▸ **EXERCISE PROMPT**: Scan the listing below. Copy each line that contains "takes".

▸ **DATASET ENTRIES**:
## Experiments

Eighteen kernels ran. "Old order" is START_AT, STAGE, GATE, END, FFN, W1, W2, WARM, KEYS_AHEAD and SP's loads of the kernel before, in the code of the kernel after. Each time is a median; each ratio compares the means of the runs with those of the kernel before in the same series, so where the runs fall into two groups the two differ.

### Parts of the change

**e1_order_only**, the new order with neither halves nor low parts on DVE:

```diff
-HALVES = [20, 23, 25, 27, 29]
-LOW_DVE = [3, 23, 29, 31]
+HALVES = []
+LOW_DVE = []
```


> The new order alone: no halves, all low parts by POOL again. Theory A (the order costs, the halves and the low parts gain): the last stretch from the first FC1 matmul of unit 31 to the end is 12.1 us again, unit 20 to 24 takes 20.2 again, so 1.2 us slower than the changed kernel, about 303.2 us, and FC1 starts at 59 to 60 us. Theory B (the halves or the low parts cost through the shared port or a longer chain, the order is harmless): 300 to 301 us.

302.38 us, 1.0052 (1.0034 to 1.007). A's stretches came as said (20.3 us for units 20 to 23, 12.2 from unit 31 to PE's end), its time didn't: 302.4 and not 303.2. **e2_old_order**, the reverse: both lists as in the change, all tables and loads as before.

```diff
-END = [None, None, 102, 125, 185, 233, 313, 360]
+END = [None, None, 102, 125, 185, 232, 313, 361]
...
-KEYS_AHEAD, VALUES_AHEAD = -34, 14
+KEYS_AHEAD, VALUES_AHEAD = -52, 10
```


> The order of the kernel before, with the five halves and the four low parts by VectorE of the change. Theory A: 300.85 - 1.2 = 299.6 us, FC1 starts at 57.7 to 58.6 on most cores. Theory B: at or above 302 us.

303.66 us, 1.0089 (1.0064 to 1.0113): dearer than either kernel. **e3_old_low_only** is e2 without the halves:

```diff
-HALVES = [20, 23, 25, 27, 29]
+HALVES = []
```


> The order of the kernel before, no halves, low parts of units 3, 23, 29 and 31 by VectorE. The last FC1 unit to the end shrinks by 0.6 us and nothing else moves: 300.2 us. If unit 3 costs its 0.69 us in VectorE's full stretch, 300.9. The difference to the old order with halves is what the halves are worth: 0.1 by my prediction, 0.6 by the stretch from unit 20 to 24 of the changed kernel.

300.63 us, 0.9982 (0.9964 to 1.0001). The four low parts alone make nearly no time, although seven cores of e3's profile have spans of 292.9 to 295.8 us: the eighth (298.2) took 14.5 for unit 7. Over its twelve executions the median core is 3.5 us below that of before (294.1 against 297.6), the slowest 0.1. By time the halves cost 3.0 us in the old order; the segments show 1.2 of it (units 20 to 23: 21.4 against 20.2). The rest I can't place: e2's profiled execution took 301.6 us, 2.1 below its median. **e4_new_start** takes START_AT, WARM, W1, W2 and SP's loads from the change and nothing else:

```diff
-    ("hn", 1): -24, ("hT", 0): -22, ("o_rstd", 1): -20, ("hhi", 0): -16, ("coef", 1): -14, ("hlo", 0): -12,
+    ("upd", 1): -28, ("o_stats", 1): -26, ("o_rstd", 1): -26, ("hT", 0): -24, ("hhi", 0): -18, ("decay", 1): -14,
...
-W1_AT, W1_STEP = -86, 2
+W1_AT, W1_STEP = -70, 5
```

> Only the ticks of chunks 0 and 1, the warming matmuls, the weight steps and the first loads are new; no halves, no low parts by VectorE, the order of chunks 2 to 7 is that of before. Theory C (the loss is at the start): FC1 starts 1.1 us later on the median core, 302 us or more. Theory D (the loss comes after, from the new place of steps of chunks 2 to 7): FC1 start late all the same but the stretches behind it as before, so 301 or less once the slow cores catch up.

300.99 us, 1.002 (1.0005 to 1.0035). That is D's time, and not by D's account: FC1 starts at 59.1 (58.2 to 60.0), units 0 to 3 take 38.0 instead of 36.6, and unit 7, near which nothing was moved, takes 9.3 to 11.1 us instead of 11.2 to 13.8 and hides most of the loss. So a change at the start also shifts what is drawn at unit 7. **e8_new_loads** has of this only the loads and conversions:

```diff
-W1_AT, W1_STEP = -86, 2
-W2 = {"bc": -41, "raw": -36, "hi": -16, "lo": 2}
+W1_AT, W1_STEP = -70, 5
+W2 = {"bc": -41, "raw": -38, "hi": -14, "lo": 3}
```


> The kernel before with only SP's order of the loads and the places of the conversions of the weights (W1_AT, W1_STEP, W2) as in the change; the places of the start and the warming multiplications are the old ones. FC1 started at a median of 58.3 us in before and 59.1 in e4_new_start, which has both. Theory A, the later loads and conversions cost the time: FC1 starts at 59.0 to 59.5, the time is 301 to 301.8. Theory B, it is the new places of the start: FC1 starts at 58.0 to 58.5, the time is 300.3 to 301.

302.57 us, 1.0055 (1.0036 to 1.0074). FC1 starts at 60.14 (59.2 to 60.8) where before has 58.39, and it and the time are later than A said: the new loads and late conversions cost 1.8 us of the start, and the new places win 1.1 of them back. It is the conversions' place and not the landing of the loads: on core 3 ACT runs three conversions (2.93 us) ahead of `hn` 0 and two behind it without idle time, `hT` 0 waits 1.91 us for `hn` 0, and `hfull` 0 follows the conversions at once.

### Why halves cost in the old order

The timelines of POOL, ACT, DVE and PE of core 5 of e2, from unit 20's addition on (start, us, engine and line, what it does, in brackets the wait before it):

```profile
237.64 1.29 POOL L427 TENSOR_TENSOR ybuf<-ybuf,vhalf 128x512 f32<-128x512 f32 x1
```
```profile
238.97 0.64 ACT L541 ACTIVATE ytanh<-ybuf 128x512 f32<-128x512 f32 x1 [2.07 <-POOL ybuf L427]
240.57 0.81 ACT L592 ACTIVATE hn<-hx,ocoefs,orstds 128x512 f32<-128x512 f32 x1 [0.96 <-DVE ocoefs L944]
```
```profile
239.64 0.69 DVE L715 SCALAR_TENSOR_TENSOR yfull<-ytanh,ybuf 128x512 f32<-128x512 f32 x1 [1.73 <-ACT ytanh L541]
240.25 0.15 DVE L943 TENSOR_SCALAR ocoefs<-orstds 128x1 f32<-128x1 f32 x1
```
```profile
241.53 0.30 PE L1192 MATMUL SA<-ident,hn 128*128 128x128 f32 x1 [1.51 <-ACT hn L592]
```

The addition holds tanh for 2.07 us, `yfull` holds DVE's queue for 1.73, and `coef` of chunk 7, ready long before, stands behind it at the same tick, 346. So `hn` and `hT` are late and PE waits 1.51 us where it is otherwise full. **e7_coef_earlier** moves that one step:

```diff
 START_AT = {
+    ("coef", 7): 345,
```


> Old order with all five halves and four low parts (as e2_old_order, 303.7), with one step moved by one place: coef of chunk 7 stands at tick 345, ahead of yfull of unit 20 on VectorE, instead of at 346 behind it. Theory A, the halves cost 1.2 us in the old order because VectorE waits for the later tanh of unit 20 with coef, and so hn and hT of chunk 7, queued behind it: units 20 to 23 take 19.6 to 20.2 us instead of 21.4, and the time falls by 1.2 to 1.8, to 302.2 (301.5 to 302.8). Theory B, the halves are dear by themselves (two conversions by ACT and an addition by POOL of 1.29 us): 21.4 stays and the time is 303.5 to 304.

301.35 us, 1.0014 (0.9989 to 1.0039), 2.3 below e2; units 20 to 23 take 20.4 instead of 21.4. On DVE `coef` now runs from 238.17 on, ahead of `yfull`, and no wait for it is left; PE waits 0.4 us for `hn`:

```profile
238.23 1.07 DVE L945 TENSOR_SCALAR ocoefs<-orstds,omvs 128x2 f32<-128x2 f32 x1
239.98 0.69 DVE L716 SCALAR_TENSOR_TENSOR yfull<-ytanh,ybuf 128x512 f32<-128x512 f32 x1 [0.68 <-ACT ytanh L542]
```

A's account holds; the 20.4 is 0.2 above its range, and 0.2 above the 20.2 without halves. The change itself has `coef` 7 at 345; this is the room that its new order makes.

▸ **ANSWER FOR THE TASK**:
> The new order alone: no halves, all low parts by POOL again. Theory A (the order costs, the halves and the low parts gain): the last stretch from the first FC1 matmul of unit 31 to the end is 12.1 us again, unit 20 to 24 takes 20.2 again, so 1.2 us slower than the changed kernel, about 303.2 us, and FC1 starts at 59 to 60 us. Theory B (the halves or the low parts cost through the shared port or a longer chain, the order is harmless): 300 to 301 us.
300.63 us, 0.9982 (0.9964 to 1.0001). The four low parts alone make nearly no time, although seven cores of e3's profile have spans of 292.9 to 295.8 us: the eighth (298.2) took 14.5 for unit 7. Over its twelve executions the median core is 3.5 us below that of before (294.1 against 297.6), the slowest 0.1. By time the halves cost 3.0 us in the old order; the segments show 1.2 of it (units 20 to 23: 21.4 against 20.2). The rest I can't place: e2's profiled execution took 301.6 us, 2.1 below its median. **e4_new_start** takes START_AT, WARM, W1, W2 and SP's loads from the change and nothing else:
300.99 us, 1.002 (1.0005 to 1.0035). That is D's time, and not by D's account: FC1 starts at 59.1 (58.2 to 60.0), units 0 to 3 take 38.0 instead of 36.6, and unit 7, near which nothing was moved, takes 9.3 to 11.1 us instead of 11.2 to 13.8 and hides most of the loss. So a change at the start also shifts what is drawn at unit 7. **e8_new_loads** has of this only the loads and conversions:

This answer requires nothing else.